When possible, such definitions SHOULD use the recommended external resources in \ref{sec:recomm_ontologies}.
For example, an \sbol{ExternallyDefined} simple chemical might link to ChEBI and a protein might link to UniProt.
\paragraph{SequenceFeature}
\label{sec:SequenceFeature}
The \sbol{SequenceFeature} class describes one or more regions of interest on the \sbol{Sequence} objects referred to by its parent \sbol{Component}.

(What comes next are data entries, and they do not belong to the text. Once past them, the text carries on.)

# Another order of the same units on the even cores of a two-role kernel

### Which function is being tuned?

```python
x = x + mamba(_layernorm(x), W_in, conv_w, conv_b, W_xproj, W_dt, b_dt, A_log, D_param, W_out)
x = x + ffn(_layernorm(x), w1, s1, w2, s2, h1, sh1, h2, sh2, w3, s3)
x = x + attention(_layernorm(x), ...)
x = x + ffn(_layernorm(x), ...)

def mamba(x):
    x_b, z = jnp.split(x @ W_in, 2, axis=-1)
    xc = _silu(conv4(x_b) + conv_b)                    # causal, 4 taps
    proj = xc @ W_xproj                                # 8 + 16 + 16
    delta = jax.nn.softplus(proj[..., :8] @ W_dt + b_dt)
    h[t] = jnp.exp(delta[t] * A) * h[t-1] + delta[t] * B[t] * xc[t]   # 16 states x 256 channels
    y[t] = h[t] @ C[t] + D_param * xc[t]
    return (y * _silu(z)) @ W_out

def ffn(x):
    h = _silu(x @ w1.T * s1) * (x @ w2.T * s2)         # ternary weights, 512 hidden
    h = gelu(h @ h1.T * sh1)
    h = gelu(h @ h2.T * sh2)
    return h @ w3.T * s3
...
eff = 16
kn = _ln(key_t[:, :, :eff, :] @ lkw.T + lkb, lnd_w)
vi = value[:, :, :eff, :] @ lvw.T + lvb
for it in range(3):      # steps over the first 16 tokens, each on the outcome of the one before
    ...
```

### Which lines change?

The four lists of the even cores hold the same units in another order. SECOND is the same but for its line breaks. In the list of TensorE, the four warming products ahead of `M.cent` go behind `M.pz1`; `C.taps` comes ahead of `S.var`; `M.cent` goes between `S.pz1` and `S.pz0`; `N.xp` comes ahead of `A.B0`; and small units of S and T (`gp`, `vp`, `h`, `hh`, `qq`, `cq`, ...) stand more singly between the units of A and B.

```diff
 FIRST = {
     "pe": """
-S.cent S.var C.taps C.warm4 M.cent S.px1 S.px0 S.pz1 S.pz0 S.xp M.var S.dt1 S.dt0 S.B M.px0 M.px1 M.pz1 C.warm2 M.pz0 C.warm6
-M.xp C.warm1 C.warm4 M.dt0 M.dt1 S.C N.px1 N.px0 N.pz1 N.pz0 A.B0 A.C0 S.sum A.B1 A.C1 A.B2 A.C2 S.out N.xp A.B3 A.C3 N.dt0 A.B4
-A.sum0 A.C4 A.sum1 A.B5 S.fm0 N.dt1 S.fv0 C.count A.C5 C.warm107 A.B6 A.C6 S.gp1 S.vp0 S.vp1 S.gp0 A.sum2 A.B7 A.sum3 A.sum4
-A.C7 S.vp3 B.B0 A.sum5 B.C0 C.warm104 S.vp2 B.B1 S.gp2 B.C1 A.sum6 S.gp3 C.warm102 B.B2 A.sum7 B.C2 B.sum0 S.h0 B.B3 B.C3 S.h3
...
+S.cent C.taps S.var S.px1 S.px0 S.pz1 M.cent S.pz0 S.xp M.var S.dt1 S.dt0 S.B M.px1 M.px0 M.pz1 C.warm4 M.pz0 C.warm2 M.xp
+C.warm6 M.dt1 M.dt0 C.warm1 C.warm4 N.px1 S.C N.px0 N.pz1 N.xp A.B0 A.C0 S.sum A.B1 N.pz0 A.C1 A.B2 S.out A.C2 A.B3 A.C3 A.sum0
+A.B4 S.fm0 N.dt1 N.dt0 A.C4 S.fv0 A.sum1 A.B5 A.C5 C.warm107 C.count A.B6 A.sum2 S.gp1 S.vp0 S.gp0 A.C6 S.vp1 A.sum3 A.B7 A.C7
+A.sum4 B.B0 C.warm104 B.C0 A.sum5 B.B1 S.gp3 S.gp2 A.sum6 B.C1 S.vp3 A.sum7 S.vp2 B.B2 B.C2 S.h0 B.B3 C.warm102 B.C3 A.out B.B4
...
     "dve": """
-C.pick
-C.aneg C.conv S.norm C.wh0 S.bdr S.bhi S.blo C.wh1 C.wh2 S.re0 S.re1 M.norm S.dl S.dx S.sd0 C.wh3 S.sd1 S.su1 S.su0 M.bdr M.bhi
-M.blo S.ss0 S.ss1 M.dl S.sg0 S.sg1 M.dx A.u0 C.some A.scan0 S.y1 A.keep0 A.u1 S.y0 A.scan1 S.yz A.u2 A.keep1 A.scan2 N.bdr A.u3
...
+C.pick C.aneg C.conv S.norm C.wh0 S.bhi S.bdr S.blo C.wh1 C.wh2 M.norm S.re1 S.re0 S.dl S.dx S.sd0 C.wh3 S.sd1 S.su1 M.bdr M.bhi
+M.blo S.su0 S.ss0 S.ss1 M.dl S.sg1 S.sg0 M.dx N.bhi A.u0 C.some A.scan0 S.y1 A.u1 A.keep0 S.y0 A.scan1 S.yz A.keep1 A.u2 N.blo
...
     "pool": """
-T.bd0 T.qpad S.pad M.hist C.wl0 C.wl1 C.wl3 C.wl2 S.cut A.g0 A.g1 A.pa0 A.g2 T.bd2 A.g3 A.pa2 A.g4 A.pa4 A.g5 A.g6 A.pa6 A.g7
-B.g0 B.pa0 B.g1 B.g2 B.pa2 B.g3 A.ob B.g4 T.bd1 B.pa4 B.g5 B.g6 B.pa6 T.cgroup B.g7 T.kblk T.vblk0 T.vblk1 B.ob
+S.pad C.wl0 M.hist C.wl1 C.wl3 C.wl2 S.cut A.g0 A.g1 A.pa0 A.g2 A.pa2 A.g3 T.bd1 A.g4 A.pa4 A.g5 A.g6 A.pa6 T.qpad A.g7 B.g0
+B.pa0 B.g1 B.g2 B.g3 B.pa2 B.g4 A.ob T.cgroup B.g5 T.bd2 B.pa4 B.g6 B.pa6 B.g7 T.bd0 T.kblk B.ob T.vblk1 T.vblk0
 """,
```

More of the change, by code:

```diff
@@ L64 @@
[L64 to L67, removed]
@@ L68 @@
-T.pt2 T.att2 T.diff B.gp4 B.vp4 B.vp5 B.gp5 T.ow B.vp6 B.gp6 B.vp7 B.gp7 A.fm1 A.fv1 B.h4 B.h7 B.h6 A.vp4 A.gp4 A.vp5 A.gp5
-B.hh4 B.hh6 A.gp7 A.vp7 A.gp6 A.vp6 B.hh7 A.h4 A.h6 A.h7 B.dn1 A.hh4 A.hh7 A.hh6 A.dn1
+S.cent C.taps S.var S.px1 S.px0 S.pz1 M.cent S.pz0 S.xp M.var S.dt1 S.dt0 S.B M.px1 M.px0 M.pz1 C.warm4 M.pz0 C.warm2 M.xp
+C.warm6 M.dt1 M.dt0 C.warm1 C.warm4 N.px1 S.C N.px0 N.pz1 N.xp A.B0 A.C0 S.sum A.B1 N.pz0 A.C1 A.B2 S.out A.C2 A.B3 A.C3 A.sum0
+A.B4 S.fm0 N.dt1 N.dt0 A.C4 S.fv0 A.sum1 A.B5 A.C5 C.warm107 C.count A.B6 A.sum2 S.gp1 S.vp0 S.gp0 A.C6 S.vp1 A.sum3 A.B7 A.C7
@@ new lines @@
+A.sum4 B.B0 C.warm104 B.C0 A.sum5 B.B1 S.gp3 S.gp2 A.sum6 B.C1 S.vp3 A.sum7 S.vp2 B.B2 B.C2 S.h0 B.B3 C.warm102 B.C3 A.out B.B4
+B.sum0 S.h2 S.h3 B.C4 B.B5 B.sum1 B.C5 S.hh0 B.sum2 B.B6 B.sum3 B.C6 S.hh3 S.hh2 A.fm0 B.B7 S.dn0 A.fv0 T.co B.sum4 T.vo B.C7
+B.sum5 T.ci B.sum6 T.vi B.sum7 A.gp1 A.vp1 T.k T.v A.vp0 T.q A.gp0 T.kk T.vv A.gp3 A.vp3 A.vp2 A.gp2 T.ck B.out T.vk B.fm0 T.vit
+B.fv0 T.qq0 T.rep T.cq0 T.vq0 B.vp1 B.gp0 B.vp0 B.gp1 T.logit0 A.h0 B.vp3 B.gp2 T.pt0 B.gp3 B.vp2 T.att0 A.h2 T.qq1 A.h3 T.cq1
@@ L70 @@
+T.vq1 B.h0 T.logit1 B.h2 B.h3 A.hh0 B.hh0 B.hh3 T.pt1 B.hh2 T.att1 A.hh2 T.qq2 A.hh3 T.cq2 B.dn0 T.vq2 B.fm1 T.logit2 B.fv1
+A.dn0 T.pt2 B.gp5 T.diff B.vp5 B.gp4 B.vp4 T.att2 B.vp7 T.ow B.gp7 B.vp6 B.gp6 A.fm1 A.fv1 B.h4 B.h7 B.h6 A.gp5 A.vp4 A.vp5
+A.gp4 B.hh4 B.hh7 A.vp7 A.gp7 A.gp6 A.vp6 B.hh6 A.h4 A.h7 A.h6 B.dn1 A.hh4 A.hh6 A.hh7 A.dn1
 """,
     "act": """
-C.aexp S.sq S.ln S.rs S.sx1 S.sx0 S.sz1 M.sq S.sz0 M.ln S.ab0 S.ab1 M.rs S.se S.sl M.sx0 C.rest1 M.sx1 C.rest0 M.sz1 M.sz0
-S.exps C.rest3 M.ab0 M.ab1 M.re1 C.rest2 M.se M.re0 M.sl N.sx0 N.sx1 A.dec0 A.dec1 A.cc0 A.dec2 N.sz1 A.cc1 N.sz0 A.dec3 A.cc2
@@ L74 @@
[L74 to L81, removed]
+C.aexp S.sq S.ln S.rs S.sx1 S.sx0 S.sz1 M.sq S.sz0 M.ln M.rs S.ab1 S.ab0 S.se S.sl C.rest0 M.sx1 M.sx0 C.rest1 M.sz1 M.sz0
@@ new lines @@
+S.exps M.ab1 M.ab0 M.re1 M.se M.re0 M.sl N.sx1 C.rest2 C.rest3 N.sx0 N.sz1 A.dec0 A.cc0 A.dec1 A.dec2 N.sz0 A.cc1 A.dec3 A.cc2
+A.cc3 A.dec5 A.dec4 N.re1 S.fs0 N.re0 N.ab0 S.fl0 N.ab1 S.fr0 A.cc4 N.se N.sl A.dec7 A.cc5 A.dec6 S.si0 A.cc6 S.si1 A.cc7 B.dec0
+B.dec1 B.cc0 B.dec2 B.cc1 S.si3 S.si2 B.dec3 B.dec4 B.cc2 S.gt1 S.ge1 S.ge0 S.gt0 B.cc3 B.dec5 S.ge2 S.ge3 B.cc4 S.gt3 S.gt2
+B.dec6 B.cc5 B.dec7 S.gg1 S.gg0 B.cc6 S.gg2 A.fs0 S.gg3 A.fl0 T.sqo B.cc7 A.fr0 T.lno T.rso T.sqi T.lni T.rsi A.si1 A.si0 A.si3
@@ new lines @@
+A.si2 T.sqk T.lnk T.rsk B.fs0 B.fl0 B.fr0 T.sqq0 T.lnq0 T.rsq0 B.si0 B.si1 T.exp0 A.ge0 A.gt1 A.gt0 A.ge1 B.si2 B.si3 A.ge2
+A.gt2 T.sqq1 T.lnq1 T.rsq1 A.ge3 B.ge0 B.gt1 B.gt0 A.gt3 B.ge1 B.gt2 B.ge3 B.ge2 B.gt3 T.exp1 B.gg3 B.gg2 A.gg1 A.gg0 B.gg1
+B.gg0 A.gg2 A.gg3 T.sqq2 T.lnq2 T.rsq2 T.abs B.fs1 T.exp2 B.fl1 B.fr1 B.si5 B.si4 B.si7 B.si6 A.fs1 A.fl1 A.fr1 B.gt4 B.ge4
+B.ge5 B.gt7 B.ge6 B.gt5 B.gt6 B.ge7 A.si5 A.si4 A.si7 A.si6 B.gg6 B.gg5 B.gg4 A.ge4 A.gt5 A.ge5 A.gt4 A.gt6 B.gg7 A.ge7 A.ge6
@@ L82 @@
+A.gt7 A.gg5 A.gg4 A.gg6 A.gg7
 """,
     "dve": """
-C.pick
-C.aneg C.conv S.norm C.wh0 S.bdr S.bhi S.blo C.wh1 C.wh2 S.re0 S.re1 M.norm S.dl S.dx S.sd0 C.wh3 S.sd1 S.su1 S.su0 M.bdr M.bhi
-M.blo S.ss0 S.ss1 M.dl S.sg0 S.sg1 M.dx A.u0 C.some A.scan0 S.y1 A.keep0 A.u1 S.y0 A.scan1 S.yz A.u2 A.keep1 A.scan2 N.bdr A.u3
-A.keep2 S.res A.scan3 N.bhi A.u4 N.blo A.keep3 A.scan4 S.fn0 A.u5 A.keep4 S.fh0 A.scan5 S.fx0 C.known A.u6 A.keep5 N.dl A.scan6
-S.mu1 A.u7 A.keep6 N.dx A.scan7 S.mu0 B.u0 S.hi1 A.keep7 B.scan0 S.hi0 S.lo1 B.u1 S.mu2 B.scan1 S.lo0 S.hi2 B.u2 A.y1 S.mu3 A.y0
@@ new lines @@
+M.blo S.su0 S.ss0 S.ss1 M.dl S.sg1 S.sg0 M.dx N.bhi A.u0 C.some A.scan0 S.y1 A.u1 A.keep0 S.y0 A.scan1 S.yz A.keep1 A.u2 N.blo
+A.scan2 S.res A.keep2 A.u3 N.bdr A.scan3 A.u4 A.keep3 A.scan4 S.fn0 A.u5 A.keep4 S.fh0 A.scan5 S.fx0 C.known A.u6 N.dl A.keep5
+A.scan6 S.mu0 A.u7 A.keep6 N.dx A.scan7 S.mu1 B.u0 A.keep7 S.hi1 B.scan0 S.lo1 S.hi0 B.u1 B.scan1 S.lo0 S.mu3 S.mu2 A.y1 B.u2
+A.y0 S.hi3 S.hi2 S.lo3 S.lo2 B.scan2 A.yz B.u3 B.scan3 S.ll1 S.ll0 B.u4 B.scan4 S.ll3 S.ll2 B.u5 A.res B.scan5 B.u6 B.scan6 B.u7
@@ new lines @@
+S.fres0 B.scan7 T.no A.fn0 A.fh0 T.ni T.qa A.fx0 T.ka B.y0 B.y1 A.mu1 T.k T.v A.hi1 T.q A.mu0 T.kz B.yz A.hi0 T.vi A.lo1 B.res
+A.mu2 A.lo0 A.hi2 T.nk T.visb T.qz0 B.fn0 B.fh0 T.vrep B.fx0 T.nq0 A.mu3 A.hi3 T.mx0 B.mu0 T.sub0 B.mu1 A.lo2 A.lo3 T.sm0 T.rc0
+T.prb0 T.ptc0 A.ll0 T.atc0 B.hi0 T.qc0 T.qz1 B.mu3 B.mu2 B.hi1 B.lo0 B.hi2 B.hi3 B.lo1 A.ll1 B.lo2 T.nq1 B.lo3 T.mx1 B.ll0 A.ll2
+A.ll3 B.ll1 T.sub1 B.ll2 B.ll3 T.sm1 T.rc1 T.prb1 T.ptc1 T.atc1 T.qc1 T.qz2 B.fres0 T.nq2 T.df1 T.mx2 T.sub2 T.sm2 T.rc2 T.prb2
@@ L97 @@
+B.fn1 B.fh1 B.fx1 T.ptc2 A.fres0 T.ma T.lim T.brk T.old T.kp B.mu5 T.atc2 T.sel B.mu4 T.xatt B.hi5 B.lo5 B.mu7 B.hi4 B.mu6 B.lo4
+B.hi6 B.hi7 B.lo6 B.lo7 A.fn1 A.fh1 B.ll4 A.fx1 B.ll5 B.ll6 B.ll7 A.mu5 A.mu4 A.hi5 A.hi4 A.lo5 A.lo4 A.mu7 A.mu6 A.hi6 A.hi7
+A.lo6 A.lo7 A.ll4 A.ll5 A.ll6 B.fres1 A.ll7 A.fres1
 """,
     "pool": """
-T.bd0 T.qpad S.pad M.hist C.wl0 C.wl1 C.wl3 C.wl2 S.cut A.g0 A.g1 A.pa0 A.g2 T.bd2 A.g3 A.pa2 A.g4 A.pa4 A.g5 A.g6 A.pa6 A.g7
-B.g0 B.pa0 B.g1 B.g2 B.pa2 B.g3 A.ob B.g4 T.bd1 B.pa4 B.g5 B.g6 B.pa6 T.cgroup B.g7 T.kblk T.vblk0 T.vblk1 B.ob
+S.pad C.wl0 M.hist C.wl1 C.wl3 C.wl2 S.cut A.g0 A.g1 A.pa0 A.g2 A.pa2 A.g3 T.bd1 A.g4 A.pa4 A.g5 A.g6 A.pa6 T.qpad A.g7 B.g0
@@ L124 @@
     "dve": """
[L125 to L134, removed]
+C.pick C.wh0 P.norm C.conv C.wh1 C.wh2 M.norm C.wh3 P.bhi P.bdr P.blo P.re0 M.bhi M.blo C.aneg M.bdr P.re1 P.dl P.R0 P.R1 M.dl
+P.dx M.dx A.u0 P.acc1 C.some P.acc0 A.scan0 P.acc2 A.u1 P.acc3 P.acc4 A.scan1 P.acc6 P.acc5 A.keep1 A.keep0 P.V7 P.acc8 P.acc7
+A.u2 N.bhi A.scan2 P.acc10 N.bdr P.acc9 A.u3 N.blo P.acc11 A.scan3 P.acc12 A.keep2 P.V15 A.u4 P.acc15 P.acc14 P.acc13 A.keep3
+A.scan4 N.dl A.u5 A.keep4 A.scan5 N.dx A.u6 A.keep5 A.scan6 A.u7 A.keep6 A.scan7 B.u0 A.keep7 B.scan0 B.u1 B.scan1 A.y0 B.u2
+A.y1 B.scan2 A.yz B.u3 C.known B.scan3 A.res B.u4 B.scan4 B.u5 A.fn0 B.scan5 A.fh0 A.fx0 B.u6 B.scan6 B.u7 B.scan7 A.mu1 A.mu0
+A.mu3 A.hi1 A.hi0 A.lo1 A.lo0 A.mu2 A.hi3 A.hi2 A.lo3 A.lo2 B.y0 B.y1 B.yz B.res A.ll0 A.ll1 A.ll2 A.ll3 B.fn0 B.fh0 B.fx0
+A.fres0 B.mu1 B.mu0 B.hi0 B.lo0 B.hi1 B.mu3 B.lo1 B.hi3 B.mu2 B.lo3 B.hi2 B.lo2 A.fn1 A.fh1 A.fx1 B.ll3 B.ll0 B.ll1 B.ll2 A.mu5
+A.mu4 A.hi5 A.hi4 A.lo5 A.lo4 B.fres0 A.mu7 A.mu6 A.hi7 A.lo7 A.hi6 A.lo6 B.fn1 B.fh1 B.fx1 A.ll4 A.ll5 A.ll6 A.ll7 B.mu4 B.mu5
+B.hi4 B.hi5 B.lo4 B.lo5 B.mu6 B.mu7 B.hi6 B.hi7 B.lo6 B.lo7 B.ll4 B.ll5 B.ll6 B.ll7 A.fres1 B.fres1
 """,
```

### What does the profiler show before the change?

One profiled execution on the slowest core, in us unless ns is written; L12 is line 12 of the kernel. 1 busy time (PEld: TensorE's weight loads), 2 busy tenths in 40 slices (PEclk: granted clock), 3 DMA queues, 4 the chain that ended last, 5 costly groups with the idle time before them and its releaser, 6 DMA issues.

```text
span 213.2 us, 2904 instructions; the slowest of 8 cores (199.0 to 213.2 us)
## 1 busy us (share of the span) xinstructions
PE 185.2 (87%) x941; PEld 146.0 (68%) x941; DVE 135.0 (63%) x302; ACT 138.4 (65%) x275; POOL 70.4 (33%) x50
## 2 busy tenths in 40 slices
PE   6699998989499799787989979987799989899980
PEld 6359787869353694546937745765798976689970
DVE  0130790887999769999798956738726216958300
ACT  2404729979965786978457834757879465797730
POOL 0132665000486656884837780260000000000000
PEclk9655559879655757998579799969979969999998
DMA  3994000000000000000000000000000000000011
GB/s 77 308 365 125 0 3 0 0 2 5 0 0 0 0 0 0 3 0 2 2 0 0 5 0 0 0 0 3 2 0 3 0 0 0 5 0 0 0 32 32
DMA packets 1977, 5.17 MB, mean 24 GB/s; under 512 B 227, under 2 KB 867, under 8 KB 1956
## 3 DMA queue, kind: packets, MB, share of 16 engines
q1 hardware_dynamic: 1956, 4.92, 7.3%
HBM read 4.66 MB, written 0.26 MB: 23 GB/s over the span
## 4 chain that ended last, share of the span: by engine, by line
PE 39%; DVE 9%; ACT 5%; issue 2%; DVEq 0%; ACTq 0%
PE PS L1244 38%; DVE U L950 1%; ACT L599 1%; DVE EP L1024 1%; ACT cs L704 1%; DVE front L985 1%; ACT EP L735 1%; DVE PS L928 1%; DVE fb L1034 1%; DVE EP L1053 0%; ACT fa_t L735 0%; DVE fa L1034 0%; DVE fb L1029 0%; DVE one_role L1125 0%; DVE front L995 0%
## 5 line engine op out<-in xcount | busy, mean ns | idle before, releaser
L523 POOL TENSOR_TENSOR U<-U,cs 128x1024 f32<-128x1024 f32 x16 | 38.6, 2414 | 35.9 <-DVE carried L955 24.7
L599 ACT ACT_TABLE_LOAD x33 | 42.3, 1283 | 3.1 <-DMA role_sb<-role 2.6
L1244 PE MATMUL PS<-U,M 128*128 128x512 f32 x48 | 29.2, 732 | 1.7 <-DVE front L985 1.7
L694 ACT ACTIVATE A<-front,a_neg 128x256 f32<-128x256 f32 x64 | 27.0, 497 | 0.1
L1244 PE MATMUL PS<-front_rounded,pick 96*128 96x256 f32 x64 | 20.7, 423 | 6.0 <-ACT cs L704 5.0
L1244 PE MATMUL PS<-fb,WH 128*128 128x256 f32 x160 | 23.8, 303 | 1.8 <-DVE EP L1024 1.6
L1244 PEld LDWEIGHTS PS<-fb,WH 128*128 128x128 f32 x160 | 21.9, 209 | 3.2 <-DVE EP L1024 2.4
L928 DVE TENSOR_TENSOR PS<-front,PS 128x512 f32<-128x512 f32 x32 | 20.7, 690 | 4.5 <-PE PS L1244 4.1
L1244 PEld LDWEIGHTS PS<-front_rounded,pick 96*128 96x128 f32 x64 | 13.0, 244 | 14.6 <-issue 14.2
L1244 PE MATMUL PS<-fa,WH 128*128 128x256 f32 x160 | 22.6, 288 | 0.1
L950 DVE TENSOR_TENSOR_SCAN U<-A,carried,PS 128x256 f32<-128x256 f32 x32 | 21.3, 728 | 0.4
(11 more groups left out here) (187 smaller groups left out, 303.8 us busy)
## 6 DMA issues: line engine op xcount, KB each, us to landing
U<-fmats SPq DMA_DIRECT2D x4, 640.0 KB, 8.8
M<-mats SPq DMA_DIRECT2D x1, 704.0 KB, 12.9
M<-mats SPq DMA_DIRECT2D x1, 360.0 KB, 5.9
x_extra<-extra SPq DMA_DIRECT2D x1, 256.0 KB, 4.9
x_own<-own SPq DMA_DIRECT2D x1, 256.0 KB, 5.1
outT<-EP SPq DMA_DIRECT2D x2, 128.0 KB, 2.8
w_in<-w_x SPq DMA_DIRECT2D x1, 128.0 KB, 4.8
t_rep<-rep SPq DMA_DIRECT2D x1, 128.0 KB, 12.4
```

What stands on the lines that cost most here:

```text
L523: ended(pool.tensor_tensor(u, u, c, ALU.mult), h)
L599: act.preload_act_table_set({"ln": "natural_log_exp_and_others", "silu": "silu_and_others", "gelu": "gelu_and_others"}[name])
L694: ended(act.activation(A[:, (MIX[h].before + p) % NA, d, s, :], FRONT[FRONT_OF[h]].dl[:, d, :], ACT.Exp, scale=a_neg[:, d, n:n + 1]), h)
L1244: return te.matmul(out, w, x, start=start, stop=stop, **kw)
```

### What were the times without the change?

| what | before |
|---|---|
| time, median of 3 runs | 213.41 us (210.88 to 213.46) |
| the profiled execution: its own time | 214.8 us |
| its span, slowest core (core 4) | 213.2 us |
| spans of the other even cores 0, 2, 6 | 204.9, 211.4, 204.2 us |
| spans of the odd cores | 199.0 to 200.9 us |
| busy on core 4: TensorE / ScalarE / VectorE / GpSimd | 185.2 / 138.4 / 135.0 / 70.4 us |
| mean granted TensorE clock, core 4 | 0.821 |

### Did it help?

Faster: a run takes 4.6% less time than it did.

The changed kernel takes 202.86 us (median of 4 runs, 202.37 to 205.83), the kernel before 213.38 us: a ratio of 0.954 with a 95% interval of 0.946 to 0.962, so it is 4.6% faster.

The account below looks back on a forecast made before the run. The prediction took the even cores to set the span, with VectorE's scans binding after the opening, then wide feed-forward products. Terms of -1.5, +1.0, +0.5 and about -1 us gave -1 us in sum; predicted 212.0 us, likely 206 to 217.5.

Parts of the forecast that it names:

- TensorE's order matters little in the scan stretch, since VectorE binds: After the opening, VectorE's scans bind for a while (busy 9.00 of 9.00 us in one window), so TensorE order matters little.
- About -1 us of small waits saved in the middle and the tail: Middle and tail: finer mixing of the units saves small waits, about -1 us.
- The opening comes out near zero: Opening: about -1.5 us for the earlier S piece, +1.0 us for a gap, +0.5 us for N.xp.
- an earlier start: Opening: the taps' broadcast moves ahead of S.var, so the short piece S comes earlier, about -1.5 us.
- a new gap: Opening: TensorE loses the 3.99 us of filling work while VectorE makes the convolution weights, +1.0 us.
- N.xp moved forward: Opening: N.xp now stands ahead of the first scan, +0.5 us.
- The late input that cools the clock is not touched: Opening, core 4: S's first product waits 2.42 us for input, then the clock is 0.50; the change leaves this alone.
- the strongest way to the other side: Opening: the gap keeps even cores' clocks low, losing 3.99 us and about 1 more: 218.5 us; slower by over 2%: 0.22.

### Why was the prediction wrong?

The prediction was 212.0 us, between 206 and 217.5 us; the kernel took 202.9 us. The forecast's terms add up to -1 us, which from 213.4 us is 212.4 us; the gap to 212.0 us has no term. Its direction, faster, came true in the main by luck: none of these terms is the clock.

\subparagraph{The \sbolheading{hasLocation} property}\label{sec:hasLocation:SF}
The \sbolmult{hasLocation:SF}{hasLocation} is REQUIRED and contains one or more \sbol{IRI}s, which MUST refer to \sbol{Location} objects.
These follow the same restrictions as for the \sbolmult{hasLocation:SC}{hasLocation} of a \sbol{SubComponent}, notably that the \sbol{Location}s of \sbolmult{hasLocation:SF}{hasLocation} properties attached to the same \sbol{SequenceFeature} MUST NOT overlap.